У генералов была легенда, которой они постоянно нас уговаривали: мы, мол, боимся, что оружие может быть захвачено крымскими татарами, поэтому давайте-ка вы сдадите оружие на склад. Если бы мы сдали оружие, то с частью можно было бы делать что угодно. В итоге нас додавили. В ночь на 24 марта мы сдали оружие в комнату для хранения. Начала работать контактная группа о возможности вывода морпехов, которые не желают оставаться в Крыму. Сам Остриков убедился в том, что оружие сдано. Однако около четырех утра началась стрельба. Над Феодосией появились военные вертолеты, высадилась группа спецназа с камерами. Они обстреляли часть, выпустили слезоточивый газ — сделали все как по учебнику штурмовиков. Нас всех уложили на пол. Те, кто отказался подчиняться, получили серьезные ранения.
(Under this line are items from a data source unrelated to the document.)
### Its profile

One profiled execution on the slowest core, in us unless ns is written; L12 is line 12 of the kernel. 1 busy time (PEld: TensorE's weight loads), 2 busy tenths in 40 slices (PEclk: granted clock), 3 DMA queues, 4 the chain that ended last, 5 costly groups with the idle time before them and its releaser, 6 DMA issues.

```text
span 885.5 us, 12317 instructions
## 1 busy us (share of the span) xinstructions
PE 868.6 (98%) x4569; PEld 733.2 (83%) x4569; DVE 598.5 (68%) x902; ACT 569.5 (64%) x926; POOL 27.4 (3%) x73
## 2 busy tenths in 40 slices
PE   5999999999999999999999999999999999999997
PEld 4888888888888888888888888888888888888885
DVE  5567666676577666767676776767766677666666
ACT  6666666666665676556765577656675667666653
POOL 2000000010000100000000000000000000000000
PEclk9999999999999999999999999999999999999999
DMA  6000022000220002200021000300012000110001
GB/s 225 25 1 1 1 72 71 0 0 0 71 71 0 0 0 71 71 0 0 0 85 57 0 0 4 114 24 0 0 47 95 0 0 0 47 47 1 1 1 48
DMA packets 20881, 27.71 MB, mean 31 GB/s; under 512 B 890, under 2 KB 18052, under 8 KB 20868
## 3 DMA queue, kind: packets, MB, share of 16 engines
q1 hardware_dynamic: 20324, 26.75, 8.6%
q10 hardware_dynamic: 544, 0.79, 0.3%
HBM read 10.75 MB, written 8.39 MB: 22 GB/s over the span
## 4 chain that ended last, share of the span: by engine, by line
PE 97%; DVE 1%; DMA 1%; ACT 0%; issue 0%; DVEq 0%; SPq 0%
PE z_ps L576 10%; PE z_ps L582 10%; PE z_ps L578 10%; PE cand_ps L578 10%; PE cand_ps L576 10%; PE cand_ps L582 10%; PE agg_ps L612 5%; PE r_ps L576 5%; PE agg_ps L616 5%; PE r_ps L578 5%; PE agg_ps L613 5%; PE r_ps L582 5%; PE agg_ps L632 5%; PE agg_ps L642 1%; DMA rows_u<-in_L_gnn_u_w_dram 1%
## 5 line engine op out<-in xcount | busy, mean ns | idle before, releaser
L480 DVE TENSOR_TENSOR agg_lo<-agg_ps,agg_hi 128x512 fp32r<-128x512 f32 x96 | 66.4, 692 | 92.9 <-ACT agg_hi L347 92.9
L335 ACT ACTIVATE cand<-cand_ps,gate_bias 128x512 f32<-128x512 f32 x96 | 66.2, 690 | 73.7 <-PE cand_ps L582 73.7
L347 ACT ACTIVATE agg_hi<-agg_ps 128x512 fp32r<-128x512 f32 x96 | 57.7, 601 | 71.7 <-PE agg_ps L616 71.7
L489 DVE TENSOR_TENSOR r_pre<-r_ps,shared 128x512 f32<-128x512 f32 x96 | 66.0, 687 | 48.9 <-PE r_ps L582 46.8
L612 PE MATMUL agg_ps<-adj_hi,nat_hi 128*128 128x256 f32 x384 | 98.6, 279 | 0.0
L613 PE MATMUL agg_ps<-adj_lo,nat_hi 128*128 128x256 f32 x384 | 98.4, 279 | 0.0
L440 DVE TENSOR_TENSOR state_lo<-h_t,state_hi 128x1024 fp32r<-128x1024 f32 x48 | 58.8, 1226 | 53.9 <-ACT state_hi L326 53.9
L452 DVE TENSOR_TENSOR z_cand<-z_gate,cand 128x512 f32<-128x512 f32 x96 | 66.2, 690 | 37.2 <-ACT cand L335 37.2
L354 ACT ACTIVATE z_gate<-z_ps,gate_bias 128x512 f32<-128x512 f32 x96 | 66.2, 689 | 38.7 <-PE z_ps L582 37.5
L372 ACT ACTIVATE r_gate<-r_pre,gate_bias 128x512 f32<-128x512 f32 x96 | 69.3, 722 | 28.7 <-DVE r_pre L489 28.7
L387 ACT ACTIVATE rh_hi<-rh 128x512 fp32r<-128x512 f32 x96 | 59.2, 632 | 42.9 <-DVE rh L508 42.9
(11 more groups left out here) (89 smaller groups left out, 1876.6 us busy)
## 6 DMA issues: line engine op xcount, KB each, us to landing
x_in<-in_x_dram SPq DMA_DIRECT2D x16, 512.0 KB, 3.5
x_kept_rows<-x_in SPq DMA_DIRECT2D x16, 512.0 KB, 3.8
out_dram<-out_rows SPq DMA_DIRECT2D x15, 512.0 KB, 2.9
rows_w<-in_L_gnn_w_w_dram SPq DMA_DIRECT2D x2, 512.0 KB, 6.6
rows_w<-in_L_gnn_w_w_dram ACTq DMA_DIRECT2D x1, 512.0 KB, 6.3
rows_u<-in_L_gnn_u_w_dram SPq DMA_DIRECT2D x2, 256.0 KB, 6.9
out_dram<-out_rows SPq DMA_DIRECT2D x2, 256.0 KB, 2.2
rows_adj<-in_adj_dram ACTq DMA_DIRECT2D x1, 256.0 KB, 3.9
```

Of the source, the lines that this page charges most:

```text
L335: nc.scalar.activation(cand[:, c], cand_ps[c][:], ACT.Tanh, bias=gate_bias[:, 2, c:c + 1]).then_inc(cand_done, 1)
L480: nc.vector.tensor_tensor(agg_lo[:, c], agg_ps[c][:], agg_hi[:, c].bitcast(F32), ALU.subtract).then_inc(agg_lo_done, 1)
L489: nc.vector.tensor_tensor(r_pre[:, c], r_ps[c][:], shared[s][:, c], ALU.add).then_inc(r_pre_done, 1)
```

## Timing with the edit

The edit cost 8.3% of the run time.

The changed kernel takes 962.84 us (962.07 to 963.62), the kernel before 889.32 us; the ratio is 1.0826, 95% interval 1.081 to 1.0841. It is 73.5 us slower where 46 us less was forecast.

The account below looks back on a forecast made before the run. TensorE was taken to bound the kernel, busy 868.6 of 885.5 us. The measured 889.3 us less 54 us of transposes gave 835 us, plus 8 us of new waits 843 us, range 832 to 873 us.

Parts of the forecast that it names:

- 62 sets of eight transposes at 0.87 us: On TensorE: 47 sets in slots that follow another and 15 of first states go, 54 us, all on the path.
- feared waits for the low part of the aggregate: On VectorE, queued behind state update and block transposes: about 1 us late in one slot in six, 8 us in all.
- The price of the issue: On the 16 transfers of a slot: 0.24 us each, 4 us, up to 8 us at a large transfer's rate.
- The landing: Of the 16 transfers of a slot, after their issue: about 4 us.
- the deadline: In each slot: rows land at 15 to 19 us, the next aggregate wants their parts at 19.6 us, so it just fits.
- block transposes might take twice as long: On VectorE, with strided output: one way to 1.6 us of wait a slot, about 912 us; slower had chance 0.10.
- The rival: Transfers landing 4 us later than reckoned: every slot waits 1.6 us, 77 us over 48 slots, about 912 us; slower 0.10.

Потом некоторых из нас, в том числе меня и Делятицкого, отвели на соседний стадион, погрузили в вертолет и отправили в Севастополь, где мы провели три тяжелых дня. Уже потом я узнал из прессы, что нас с командиром якобы обвинили в пособничестве терроризму, но вскоре обвинения сняли. После этого нас передали на Чонгар, откуда мы уехали на материковую Украину.
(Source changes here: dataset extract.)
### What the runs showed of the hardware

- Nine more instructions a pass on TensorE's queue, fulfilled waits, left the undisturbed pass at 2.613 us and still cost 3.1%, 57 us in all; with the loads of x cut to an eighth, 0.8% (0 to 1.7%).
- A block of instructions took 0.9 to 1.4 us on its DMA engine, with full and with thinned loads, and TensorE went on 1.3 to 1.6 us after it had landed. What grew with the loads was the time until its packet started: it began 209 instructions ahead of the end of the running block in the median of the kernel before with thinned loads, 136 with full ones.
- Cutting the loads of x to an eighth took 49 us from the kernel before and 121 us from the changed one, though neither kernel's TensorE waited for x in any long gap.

Сейчас я думаю, что тот штурм устроили по нескольким причинам. Во-первых, к тому времени по всем официальным российским каналам объявили, что в Крыму частей с украинскими флагами не осталось — то есть нас как будто бы не было. От нас нужно было красиво избавиться. Во-вторых, это был один из способов запугать командира: ведь считалось позорным вернуться на территорию Украины после плена. А в-третьих, это был отличный шанс провести учения на самой подготовленной в Украине части. Кроме того, мы не собирались ни в кого стрелять, но и не собирались сдаваться. Целый месяц мы не давали россиянам выполнить программу, на которую у них обычно отводилось не более пяти дней.